0.32.0 Release Notes

We’re excited to introduce enhanced capabilities for production monitoring, version comparisons, failure analysis, and interaction filtering—making it easier than ever to spot trends, identify winners, and focus your evaluations.

Deepchecks LLM Evaluation 0.32.0 Release:

📊 New sessions tab and insights in Production overview
⭐ Identify better versions and interactions in comparisons
📌 “Sticky” versions for easier comparison
📝 Custom guidelines for Failure Mode Analysis
🎯 Filter interactions by tracing data (tokens & latency)

What's New and Improved?

New sessions tab and insights in Production overview

The Production environment now includes a dedicated Sessions tab, showing metrics and trends specifically at the session level—complete with score summaries, over-time graphs, and a detailed session list.

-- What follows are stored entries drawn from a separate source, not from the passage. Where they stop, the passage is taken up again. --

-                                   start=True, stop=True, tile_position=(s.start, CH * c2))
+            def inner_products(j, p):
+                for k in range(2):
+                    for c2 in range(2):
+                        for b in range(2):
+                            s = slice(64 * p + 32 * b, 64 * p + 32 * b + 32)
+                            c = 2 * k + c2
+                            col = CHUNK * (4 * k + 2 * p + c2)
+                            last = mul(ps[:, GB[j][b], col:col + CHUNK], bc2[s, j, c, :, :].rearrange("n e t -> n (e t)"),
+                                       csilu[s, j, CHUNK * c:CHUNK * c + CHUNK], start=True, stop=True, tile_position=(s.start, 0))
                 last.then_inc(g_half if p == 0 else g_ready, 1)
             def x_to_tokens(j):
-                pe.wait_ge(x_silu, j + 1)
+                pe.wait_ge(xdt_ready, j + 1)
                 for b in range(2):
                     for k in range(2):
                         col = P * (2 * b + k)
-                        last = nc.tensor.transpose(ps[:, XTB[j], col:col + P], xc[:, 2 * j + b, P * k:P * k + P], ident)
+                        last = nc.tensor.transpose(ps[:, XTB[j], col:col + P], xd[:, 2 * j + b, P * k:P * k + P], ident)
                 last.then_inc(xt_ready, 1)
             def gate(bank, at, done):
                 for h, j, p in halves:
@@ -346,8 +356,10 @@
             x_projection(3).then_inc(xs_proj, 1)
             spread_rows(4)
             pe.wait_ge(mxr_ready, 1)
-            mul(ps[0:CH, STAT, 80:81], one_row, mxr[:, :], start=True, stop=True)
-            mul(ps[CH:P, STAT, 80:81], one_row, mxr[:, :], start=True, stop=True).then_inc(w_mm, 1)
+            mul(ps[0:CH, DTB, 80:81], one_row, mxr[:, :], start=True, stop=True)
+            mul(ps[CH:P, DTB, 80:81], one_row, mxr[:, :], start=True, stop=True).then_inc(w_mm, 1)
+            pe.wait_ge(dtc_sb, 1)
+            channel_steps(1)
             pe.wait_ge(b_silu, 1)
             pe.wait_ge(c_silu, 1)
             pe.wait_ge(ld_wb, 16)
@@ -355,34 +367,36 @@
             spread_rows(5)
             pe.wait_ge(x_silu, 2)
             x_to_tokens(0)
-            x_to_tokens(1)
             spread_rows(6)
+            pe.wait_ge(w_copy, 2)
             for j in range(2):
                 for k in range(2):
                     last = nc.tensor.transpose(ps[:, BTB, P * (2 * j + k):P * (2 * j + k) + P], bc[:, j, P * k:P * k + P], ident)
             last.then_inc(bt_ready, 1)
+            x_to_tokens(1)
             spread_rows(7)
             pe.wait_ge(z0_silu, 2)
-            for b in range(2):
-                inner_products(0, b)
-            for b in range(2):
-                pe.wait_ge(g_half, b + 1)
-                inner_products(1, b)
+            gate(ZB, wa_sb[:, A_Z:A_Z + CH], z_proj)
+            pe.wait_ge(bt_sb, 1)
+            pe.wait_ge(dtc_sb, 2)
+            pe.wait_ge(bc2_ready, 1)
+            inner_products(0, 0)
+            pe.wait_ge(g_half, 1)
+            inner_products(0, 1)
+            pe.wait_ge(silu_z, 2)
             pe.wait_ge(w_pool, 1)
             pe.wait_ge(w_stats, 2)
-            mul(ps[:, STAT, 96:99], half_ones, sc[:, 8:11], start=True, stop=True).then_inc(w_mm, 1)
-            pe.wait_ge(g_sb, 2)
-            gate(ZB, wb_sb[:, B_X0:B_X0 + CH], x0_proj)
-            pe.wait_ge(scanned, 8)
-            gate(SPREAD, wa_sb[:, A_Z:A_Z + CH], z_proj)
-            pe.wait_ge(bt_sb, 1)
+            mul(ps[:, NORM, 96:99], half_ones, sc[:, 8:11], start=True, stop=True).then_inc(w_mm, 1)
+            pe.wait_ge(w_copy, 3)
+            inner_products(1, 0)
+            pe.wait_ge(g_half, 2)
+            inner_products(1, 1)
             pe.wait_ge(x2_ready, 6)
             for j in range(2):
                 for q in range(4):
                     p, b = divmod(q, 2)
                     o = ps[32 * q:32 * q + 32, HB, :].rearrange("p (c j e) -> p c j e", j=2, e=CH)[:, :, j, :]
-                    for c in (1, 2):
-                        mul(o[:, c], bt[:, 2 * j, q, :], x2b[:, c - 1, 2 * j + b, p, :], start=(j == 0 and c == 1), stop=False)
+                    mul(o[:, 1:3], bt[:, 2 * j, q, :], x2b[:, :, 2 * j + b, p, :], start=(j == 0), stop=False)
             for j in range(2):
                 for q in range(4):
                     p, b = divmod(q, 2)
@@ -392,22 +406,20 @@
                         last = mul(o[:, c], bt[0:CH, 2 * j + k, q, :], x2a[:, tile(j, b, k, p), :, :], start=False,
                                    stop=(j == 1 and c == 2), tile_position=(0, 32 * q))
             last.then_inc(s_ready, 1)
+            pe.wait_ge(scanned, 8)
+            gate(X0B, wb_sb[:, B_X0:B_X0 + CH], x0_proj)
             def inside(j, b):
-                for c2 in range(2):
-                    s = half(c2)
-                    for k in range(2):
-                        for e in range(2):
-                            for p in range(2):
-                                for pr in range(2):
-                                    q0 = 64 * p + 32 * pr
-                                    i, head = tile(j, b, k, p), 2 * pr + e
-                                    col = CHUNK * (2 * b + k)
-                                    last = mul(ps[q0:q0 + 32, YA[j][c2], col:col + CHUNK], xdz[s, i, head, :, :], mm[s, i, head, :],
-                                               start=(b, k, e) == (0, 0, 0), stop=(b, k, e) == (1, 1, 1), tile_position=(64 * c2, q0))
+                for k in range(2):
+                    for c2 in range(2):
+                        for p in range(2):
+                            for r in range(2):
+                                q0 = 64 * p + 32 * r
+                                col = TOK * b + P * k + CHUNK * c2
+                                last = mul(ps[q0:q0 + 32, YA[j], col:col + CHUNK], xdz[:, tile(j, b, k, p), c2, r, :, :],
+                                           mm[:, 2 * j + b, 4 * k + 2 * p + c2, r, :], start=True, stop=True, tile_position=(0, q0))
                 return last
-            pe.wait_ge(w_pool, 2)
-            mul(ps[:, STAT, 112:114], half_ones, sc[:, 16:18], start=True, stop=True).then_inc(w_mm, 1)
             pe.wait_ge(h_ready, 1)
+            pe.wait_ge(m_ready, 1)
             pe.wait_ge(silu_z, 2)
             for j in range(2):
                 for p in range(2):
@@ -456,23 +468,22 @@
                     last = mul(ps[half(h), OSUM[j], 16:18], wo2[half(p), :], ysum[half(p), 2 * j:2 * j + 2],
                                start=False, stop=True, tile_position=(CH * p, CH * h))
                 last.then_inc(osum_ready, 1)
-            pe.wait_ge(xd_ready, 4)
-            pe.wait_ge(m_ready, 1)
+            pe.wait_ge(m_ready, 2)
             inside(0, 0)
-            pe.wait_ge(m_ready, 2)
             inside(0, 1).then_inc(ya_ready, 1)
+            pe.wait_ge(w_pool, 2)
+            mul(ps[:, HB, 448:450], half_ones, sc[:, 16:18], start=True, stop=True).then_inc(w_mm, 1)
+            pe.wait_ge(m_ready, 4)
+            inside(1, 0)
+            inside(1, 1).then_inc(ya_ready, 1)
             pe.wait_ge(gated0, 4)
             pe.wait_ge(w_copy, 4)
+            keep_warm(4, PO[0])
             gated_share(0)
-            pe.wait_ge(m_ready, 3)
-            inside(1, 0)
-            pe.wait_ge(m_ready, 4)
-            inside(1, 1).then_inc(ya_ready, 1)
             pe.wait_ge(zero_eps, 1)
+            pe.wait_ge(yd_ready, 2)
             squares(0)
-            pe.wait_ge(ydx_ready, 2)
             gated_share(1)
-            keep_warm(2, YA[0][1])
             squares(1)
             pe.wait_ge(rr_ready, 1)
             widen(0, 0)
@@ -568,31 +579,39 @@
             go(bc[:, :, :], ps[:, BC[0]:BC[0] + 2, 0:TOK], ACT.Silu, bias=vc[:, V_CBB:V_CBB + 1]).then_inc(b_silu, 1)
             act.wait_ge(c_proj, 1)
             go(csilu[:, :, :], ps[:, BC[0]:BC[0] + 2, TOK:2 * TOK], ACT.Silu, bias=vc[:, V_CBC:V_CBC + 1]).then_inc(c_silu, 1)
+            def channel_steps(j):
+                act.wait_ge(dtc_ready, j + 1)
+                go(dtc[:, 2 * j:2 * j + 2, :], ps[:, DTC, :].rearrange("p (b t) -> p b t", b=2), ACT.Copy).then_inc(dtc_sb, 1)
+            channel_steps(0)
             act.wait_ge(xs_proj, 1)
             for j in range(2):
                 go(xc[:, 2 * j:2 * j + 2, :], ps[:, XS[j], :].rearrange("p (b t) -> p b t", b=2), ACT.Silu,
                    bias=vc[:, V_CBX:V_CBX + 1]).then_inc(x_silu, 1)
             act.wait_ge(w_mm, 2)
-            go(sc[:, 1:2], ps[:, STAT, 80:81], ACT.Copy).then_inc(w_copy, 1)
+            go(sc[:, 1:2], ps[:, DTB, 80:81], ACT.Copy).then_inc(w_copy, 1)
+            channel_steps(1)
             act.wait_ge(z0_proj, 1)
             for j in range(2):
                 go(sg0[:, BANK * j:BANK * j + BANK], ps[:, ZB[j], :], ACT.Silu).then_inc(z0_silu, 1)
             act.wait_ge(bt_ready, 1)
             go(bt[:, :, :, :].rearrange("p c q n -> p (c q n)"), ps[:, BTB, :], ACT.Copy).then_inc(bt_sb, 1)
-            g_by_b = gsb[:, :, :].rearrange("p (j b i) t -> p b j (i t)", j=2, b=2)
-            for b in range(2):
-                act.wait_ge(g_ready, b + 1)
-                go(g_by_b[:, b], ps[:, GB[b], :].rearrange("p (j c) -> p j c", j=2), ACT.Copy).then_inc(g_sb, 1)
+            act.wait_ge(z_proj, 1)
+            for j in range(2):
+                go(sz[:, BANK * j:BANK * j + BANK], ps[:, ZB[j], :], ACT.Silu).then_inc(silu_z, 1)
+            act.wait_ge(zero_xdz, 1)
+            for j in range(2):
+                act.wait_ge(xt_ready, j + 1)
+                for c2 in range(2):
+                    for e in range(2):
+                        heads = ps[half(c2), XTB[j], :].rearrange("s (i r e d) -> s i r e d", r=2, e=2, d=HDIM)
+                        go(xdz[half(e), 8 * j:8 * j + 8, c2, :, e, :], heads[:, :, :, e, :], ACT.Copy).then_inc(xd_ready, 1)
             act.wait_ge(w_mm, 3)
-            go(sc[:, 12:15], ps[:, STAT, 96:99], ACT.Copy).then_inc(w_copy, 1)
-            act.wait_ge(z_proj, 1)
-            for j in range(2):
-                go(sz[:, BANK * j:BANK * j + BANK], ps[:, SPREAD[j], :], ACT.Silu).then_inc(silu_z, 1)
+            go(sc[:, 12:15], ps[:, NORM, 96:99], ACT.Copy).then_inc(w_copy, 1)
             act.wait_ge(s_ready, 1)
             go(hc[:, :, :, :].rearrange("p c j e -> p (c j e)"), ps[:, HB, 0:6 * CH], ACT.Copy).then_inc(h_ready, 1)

Sessions tab in Production environment view

We’ve also added time-range-aware insights to Production. Simply adjust the global time-range filter, and your insights will update accordingly—helping you focus on recent data or specific time periods of interest.

Time-range aware insights in Production environment view

Identify better versions and interactions in comparisons

The version comparison view now highlights which version—and which specific interactions—perform better, based on numerical property analysis.
Interaction-Level Star Indicator: Each interaction pair is evaluated using the average of the first three pinned numerical properties (often your most critical metrics). The higher-scoring interaction gets a star, and ties get stars for both.
Version-Level Star Indicator: The version with a majority of “better” interactions earns a star, giving you an at-a-glance winner.
Hover for explanation: Tooltips clarify the reasoning behind each star selection.

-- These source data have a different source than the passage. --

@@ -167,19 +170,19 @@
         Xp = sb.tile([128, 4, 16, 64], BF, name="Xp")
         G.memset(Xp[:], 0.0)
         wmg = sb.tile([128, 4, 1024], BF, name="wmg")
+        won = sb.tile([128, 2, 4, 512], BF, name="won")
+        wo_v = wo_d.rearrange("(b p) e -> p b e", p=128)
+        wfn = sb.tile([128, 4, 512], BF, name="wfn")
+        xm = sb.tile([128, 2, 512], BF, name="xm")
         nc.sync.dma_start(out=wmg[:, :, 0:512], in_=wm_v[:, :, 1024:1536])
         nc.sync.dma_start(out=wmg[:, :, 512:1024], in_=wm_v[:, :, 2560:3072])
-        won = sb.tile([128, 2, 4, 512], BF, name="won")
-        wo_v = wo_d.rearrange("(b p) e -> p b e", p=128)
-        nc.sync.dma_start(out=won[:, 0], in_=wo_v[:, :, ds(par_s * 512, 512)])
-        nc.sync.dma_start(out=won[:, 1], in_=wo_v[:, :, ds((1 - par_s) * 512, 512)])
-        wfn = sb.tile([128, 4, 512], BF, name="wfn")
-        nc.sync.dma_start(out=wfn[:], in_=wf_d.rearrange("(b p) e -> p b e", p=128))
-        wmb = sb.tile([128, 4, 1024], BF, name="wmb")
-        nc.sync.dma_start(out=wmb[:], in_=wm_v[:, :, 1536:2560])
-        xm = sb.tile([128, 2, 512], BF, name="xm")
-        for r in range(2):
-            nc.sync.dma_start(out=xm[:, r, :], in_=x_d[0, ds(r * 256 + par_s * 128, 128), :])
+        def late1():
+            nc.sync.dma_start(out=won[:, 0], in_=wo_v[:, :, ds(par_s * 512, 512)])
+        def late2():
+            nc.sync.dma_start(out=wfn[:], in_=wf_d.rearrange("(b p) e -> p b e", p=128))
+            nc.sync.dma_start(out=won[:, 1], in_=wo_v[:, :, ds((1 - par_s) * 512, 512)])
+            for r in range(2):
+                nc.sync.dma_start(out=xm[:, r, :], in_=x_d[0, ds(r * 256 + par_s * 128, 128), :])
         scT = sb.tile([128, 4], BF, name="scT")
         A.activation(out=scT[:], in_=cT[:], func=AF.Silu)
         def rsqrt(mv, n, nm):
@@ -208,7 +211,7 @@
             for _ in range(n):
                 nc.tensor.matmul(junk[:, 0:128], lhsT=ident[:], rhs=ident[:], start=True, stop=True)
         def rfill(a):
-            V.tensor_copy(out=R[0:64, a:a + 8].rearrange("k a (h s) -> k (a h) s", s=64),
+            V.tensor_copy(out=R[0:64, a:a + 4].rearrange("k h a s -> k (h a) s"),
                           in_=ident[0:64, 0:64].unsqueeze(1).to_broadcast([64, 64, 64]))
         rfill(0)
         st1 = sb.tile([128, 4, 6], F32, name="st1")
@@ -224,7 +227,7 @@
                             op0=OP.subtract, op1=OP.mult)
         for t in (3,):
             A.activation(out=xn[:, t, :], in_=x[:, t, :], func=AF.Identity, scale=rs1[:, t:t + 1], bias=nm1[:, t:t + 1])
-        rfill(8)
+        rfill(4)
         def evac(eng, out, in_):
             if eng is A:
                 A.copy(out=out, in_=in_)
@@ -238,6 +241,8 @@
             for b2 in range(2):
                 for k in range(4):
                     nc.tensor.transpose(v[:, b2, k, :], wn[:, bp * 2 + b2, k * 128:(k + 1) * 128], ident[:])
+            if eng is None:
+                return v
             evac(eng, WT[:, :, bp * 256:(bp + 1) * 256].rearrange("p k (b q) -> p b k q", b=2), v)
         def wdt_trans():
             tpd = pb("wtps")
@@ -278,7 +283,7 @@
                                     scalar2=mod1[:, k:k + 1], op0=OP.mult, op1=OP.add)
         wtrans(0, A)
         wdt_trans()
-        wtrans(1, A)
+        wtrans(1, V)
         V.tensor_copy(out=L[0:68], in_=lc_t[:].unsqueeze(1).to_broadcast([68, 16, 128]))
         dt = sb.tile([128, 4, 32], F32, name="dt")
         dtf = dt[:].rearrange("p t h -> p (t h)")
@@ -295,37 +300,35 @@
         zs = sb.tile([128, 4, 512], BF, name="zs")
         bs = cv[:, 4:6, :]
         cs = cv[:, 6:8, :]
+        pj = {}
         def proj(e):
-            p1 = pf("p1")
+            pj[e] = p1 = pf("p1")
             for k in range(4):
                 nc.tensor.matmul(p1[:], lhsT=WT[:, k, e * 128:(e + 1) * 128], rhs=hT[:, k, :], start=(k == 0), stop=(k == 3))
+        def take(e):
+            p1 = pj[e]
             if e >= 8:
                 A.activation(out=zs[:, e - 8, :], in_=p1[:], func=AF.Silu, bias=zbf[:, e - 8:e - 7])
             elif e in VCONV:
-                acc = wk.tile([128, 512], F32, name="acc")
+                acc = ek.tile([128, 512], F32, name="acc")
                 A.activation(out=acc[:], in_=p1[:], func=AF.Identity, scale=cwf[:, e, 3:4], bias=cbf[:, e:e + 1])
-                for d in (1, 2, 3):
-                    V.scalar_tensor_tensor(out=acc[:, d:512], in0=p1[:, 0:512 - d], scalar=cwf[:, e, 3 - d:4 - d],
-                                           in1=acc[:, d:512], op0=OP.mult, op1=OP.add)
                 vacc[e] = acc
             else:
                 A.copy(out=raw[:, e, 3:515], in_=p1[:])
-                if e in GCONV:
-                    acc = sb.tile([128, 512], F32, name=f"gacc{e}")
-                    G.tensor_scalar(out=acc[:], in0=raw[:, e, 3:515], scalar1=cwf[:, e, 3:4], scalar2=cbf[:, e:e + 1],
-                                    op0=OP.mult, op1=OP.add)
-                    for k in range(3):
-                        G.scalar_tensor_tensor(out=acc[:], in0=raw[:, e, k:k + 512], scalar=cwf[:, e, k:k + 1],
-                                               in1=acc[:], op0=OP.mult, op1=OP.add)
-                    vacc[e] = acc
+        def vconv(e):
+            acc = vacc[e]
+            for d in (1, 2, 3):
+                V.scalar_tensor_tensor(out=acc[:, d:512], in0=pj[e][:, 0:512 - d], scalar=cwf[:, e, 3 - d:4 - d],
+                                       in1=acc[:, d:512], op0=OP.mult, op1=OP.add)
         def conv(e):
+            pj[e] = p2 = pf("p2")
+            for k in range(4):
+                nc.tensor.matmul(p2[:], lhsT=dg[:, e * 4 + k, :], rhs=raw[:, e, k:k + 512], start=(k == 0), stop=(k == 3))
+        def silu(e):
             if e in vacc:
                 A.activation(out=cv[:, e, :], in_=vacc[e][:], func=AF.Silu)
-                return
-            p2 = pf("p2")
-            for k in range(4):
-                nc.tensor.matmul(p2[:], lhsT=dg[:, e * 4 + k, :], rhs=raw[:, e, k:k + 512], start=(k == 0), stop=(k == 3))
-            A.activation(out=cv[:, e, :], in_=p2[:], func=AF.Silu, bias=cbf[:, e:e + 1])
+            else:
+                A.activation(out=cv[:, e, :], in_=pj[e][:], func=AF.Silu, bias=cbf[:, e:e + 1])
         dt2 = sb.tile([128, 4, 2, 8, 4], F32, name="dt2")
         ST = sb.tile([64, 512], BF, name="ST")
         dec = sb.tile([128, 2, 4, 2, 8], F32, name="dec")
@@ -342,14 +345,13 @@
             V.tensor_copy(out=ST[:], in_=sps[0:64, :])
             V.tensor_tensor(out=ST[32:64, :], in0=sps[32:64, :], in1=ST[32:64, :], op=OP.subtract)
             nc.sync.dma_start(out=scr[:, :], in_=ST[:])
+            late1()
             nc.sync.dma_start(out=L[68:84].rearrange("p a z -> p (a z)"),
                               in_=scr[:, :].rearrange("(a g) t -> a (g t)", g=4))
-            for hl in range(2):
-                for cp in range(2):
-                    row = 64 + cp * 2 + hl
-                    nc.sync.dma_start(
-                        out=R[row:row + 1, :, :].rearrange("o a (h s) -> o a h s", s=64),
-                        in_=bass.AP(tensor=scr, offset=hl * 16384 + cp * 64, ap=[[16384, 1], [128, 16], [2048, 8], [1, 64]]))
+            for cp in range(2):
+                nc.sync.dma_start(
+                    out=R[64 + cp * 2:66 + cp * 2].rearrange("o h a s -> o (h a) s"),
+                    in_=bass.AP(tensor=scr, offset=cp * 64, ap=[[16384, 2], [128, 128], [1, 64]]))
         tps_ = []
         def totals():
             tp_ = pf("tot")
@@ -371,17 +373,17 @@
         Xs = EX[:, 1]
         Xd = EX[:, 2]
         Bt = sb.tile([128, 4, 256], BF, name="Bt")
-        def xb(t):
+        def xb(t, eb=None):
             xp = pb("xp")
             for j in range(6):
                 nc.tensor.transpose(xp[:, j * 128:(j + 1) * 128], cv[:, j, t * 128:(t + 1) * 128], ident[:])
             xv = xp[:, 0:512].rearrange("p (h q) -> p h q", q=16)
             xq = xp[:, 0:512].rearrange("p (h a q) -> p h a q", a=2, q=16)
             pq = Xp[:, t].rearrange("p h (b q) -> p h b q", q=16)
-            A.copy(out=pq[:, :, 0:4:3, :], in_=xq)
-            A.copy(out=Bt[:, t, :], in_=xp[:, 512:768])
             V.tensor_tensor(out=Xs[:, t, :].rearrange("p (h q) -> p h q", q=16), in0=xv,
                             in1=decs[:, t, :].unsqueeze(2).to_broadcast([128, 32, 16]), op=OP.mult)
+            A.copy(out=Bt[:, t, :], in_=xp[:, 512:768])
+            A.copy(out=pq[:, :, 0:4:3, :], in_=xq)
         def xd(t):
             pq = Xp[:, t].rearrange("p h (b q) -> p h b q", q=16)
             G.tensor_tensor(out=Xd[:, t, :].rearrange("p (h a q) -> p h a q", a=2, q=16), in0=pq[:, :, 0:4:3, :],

“Sticky” versions for easier comparison

You can now pin (“stick”) versions to the top of the Versions screen by clicking the up-arrow icon next to them. This keeps them in view while you sort, filter, or explore other versions—perfect for focusing on a few key versions.

Custom guidelines for Failure Mode Analysis

Failure Mode Analysis now supports user-provided guidelines. You can supply assumptions, suspected failure modes, or specific areas of concern for the analysis agent to focus on—helping tailor summaries to your specific evaluation goals.

Option to add user-provided guideline before analyzing property failure modes

Filter interactions by tracing data

The Interactions page now includes filters for tracing-based system metrics such as total tokens and interaction latency—making it easier to investigate performance patterns or anomalies linked to system behavior.